Screen shot 2012-09-03 at 15.51.58Matthew Oakley is head of economics and social policy at Policy Exchange. His latest report, on which this article is based, is Local Pay, Local Growth. Follow Matthew on Twitter

Will a new runway at Heathrow or Boris Island solve this country’s growth problem? Boosting airport capacity may well help in the long term, but you only have to look at the delays over HS2 and the likelihood of upcoming legal wrangles to realise that, by their nature, large infrastructure projects take a long time to get off the ground.

With one in ten people currently unemployed in the North-East, the Coalition needs an approach which delivers growth and jobs now and ensures that all parts of the UK – not just the South-East - see the benefits. One answer may come from reform of public sector pay.

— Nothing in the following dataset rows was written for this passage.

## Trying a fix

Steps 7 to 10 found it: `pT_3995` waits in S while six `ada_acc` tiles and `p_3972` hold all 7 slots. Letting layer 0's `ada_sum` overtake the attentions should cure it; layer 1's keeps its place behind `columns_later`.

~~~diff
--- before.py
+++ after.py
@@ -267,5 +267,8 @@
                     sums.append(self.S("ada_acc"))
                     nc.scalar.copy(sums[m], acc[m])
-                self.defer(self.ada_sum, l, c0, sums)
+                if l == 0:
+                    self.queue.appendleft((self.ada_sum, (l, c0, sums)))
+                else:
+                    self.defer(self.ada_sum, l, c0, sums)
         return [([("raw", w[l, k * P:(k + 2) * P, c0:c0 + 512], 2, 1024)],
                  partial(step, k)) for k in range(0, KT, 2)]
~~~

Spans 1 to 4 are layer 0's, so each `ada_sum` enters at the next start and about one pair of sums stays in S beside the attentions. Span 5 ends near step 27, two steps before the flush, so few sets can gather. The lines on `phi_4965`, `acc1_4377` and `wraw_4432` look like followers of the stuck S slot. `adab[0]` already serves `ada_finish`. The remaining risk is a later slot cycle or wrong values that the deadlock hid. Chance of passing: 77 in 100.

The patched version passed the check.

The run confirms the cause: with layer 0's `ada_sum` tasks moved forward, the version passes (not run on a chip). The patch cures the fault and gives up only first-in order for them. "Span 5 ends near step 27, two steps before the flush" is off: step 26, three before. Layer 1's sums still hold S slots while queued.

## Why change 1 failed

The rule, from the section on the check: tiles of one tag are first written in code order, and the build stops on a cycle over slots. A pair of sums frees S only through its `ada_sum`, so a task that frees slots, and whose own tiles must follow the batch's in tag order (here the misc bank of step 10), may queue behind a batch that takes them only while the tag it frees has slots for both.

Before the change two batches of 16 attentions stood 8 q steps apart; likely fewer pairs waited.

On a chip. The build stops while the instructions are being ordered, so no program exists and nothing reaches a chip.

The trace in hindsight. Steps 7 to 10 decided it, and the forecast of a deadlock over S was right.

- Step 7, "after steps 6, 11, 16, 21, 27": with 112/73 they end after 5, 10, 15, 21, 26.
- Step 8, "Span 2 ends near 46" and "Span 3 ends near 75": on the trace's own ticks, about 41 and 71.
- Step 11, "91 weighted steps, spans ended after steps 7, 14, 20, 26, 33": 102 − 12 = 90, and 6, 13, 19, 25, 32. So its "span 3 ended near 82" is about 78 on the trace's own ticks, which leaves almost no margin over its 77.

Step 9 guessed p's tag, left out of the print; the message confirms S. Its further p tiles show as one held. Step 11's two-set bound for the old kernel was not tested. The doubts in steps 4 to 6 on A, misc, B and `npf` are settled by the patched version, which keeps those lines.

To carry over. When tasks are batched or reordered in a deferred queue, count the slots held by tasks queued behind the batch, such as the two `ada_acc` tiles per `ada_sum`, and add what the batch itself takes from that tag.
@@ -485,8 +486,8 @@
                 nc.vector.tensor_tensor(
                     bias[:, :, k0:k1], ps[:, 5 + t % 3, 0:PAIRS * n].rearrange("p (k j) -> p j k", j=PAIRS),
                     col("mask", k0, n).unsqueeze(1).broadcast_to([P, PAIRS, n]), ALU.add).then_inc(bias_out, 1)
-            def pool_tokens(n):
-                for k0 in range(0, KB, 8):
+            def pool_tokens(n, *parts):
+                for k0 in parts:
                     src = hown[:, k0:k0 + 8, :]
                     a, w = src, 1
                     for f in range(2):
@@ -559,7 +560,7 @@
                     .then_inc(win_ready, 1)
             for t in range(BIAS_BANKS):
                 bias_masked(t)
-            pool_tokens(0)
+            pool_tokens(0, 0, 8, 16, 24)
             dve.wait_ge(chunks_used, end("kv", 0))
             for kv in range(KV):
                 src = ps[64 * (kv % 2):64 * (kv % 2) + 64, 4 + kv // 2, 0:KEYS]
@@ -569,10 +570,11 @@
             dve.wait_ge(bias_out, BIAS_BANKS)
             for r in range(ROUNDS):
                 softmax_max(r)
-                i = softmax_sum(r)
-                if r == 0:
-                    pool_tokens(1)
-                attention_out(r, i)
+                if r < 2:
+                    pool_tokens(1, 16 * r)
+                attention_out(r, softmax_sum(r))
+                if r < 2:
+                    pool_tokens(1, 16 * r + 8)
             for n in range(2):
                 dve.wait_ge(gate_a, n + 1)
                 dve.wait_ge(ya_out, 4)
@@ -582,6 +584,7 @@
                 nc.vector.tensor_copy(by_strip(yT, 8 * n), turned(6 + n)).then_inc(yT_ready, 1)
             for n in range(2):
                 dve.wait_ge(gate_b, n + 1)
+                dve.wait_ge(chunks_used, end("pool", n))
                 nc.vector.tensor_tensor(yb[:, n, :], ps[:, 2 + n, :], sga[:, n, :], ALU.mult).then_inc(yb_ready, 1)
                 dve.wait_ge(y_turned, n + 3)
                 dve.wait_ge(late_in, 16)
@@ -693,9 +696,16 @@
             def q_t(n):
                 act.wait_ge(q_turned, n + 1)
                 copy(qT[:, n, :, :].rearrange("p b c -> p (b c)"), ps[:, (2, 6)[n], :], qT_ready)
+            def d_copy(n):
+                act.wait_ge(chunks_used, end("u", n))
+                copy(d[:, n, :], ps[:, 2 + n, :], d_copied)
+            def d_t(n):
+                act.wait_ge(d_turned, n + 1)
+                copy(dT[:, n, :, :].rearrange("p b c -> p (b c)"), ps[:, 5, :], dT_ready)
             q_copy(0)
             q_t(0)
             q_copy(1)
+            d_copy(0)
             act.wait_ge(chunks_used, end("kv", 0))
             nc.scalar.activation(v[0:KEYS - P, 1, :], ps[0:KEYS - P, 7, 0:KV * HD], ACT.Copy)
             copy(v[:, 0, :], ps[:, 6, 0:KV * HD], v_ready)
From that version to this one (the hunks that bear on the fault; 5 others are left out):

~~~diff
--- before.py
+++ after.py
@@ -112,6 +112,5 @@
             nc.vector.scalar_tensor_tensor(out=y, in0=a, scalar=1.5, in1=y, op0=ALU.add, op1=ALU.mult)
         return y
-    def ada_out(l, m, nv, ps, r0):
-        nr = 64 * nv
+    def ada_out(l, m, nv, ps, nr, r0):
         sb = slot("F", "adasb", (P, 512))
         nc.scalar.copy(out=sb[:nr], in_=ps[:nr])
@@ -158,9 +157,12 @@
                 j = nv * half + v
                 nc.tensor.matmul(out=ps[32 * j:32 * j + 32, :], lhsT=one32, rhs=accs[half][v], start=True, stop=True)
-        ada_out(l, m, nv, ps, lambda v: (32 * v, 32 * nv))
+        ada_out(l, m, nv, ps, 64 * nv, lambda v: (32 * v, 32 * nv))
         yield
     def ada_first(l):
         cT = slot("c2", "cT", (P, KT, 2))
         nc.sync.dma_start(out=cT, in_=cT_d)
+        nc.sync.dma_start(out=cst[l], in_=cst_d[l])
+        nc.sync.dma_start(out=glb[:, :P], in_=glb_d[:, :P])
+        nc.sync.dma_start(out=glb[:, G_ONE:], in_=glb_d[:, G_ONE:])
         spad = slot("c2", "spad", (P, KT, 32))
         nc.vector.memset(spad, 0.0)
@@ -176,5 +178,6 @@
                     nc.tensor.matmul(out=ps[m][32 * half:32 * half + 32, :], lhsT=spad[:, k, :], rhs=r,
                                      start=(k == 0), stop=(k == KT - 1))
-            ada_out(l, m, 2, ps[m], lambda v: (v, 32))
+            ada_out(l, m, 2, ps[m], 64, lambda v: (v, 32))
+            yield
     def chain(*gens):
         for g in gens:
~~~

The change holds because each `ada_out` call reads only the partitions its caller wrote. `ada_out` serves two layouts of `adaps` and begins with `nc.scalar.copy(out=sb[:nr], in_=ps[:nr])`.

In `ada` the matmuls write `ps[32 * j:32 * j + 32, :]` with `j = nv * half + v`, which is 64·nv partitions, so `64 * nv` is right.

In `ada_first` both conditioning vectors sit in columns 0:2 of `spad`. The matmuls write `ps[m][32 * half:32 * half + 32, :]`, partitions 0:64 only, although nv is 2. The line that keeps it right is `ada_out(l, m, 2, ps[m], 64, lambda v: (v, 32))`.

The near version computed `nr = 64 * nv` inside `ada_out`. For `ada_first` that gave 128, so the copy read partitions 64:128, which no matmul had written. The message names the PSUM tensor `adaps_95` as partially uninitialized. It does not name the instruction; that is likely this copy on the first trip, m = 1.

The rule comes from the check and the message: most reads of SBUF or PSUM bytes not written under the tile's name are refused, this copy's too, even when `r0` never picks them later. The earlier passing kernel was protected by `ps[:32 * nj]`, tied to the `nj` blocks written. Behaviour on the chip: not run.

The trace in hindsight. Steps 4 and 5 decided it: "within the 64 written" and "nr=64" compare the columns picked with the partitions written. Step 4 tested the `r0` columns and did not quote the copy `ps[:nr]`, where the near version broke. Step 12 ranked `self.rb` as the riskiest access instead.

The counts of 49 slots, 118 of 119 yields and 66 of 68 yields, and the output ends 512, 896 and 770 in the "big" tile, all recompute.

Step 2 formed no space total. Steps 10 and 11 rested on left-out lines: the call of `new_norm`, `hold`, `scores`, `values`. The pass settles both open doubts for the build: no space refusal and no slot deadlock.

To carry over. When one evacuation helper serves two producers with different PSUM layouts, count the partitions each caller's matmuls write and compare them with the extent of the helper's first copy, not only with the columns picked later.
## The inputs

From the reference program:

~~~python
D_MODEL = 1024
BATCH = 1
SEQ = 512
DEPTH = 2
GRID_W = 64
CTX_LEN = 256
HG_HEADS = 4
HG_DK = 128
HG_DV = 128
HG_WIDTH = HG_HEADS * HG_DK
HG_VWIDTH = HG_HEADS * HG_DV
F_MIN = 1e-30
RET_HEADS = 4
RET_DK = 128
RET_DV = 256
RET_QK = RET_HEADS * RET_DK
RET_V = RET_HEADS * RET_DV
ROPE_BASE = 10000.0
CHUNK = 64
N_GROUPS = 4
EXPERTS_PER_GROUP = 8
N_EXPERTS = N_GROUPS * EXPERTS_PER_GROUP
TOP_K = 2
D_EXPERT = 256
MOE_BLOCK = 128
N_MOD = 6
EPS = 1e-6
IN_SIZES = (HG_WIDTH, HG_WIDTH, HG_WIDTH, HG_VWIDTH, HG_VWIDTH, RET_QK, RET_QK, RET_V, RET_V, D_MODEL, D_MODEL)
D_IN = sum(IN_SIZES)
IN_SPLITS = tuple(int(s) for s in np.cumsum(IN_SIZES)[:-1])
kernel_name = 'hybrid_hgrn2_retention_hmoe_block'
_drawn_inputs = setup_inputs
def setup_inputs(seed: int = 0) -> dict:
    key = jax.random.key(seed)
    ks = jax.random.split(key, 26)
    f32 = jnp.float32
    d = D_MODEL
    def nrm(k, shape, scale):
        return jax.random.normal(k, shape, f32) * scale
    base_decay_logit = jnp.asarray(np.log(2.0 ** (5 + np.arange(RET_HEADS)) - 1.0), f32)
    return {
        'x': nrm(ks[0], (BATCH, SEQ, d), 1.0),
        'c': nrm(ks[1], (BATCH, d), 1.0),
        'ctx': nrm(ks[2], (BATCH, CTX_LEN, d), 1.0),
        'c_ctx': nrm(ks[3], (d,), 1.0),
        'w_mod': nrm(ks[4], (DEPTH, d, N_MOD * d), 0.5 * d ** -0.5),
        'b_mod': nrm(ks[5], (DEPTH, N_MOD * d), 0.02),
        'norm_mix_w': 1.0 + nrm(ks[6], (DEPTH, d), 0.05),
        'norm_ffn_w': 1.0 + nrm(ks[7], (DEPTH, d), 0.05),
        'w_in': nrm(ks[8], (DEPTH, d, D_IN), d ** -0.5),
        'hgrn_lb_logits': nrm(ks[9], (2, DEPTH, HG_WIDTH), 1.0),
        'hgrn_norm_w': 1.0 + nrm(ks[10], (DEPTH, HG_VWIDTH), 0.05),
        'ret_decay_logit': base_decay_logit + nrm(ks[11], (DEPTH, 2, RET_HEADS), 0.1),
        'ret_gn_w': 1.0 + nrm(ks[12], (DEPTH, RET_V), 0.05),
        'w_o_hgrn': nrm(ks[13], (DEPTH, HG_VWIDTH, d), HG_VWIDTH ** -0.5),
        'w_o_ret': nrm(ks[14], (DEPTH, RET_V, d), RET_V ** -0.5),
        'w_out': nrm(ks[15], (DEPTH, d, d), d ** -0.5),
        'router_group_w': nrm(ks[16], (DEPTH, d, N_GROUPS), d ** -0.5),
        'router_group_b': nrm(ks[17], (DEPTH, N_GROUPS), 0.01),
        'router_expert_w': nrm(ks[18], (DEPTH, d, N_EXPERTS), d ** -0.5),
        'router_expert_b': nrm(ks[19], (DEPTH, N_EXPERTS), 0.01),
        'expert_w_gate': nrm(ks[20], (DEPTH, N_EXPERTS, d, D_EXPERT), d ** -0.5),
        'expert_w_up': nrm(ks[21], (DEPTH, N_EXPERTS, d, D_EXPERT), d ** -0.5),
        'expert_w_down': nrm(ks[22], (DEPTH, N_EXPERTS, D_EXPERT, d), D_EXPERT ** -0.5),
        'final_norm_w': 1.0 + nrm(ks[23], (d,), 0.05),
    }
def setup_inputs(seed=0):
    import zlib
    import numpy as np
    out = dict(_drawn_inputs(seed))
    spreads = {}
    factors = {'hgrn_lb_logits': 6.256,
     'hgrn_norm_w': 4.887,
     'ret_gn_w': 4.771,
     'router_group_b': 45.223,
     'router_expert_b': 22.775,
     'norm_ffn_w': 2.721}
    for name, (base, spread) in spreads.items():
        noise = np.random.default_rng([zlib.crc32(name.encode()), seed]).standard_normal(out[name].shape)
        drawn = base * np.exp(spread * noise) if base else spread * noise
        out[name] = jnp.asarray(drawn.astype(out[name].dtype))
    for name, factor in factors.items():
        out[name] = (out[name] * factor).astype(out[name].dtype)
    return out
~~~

Pay in the public sector tends to be negotiated through national collective agreements with the unions, meaning that nurses in Doncaster get paid the same as nurses in Devon. This has caused large differences between public and private sector pay to develop. Recent estimates from Policy Exchange suggest that the difference in pay that a public sector worker might expect compared to their private sector equivalents ranges from around an 11% premium in the North East to around a 6% penalty in the South East.
But trade unions and politicians from both sides of the House have argued that any attempt to localise public sector pay negotiation would reduce wages of public sector employees in the weakest parts of the country and take money out of struggling economies which are most reliant on public sector jobs, often due to previous attempts to tackle the effects of deindustrialisation. However, this does not have to be the case.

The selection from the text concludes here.